もう一度、眉間を揉み込んで新たなノートを手に取った。電気を点けたら、この時間は終わってしまうような気がした。あと少し、まだ部屋が闇に沈まないうちに。もう少しだけ、この微睡みの中に。
手に取った一冊は、少し前にも開いた青い表紙のノート。少しばかりの逡巡。「ほら、今読まないでいつ読むのよ」…2021と書かれた青い厚紙を捲る。
1/17(日)
今日から新しいノートになった。私は、いつまで日記を書き続けることが出来るのだろうか。大学はもうすぐ終わる。この先の未来、私は何か書いているのだろうか。
愛しい人とデートの約束をした。いくらでも恋愛ポエムが書けそうだ。職を見つけておいて本当に良かったと思う。生きていく術は必要だ。
彼女と、生きて行きたい。それだけ書いておこうと思う。
1/18(月)
今日は授業を受けた記憶があまりない。

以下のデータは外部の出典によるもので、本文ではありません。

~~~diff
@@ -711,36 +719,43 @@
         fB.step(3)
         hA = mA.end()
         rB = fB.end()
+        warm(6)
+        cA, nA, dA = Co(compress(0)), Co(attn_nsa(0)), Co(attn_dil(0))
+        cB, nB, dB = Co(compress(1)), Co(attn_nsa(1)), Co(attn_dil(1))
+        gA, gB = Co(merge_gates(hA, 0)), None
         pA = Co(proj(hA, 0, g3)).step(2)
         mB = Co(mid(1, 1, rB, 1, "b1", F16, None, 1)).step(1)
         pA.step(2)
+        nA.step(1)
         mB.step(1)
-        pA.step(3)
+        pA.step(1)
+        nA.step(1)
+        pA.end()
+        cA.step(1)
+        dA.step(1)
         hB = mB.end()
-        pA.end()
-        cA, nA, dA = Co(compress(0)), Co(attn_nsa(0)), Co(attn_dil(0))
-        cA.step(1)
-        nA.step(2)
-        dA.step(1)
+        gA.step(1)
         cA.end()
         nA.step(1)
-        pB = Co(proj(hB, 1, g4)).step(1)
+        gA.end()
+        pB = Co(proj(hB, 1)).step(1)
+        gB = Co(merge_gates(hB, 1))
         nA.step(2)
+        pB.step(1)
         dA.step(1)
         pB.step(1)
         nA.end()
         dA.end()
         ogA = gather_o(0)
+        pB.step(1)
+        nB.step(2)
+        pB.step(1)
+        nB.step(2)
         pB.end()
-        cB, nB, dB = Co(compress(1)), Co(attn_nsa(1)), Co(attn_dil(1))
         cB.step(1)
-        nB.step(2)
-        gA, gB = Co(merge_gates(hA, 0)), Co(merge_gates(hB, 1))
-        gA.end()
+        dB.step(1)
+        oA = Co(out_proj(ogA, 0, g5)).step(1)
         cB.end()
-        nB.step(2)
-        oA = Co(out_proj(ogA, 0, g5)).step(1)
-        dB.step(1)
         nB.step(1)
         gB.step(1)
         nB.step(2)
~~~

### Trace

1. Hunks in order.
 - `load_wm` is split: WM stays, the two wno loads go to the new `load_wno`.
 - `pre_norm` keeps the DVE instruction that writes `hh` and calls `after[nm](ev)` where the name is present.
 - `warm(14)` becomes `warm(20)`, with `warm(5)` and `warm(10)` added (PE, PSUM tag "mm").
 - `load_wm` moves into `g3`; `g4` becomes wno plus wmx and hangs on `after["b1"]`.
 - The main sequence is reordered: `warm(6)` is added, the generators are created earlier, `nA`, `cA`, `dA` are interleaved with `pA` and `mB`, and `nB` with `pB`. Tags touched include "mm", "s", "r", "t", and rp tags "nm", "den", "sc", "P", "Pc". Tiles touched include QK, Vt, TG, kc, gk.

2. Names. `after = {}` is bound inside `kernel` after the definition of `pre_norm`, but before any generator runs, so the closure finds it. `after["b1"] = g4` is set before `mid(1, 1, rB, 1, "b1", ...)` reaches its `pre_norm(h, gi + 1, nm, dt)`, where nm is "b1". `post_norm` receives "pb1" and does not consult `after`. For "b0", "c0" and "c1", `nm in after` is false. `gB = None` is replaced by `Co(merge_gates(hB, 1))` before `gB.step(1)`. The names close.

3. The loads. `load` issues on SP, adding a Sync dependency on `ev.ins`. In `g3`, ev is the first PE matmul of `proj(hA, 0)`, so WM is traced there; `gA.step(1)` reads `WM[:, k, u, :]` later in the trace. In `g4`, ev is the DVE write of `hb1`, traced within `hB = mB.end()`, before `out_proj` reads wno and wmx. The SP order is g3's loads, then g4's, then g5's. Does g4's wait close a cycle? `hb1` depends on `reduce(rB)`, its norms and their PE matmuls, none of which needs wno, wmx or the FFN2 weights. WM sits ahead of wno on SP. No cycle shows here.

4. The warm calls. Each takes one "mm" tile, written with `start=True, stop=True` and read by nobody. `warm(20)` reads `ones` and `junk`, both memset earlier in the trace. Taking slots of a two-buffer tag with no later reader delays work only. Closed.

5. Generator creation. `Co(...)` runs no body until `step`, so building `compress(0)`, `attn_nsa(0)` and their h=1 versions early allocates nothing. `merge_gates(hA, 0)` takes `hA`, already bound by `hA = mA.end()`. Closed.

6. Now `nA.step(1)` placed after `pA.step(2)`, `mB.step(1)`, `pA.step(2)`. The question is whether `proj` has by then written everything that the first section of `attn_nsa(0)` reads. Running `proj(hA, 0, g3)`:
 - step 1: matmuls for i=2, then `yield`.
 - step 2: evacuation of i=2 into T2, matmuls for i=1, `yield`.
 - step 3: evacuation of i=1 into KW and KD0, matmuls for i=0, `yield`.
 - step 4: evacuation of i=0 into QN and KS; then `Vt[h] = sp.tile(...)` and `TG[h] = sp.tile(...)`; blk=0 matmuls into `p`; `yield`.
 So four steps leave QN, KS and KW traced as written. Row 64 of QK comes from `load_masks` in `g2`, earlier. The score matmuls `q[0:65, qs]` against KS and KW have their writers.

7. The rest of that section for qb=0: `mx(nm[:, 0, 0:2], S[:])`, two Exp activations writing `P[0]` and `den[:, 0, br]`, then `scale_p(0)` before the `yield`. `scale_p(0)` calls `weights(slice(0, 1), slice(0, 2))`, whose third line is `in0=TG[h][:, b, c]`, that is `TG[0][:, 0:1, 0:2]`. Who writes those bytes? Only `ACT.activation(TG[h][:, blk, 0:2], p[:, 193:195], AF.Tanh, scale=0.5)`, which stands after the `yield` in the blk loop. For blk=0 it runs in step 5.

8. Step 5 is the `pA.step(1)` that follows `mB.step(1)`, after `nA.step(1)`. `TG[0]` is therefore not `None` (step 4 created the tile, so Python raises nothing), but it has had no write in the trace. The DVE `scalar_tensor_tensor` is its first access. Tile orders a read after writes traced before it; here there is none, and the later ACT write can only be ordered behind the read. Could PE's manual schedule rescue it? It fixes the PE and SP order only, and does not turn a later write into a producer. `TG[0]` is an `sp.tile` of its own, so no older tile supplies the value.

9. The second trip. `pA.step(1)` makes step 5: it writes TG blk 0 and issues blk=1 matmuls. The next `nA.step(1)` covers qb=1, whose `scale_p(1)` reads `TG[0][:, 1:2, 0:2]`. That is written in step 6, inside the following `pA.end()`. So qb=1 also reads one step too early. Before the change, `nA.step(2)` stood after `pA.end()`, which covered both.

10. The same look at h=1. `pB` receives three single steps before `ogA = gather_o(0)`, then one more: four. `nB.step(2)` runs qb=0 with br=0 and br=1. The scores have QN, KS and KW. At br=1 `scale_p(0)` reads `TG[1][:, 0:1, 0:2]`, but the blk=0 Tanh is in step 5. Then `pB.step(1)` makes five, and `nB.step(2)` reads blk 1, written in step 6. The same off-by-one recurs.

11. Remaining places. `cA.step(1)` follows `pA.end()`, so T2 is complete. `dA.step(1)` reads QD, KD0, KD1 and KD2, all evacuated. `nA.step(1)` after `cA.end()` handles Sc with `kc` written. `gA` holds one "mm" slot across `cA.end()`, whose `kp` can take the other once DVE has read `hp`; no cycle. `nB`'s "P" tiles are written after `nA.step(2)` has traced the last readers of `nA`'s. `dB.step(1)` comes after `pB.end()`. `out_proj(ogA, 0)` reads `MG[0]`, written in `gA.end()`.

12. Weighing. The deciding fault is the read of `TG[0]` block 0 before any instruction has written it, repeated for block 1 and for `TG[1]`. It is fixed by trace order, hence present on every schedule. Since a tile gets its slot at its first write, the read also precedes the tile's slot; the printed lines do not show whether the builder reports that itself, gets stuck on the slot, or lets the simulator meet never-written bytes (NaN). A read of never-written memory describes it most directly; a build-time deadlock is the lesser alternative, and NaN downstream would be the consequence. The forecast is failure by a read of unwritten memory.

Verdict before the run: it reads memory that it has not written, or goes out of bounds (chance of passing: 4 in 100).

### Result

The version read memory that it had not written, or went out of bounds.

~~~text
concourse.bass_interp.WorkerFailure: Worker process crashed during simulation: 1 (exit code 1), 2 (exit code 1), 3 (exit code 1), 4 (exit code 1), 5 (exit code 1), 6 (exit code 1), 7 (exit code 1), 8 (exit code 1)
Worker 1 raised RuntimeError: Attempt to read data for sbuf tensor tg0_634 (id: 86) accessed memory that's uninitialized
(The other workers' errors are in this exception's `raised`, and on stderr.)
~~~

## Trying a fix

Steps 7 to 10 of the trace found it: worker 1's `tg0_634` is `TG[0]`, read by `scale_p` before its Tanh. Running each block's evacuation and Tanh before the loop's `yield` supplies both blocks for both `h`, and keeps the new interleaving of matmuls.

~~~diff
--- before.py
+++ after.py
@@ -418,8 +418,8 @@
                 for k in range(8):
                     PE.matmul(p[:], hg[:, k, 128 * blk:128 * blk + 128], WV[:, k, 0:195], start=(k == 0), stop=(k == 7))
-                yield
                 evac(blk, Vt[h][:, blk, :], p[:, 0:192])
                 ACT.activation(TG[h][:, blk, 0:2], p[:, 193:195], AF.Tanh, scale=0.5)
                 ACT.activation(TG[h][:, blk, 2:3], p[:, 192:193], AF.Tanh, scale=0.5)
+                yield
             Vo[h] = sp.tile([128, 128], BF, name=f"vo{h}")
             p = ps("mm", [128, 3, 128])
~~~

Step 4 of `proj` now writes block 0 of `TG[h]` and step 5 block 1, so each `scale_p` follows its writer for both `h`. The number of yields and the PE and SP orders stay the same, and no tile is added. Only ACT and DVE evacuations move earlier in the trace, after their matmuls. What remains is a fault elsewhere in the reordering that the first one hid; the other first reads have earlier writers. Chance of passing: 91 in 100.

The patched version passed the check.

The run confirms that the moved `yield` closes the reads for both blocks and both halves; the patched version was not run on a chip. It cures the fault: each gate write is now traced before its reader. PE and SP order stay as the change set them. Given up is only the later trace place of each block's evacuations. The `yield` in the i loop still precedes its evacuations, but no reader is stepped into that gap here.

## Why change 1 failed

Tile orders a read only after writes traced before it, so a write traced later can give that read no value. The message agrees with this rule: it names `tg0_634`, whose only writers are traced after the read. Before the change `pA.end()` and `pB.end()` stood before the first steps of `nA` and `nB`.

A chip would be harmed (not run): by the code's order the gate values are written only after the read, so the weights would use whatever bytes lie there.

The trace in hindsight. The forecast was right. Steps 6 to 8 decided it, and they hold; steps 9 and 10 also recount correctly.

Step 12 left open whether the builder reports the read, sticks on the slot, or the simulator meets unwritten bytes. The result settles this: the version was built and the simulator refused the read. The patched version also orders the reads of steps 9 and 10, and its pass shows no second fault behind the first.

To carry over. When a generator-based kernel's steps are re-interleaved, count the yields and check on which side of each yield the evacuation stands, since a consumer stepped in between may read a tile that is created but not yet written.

飯島からは「気持悪い顔をしている」と言われた。
そんな調子だが、デートコースは無事決まった。美味しいココア、それから水族館。彼女の要望はしっかり盛り込んでおいた。きっと大丈夫。週末が待ち遠しい気持とそれから、準備にいくらでも時間が欲しい気持との狭間で揺れ動くのは、幸せだと知る。ああ、今の私は気持ち悪い顔をしているだろうね。
1/19(火)
大学をさぼって、池袋に行ってきた。
喫茶店と水族館の場所と混雑度合いの確認、と思って行ってから、デートは休日なんだから平日に行っても仕方ないことを思い出したりした。正直に言ってしまえば、ただいてもたってもいられずという所だ。いてもたってもいられないというのは、居ても立ってもいられないと書くので正しいのだろうか。あとで調べておこう。
全ての場所で、彼女の笑顔と、気を遣ってくれている難しい顔とが二重写しのように思い浮かんだ。出来る限りの事はして行きたいと思う。
1/20(水)
今日は友人と一緒に部活に顔を出してきた。明るくなったと言われた。どうやら幸せが外に漏れ出しているらしい。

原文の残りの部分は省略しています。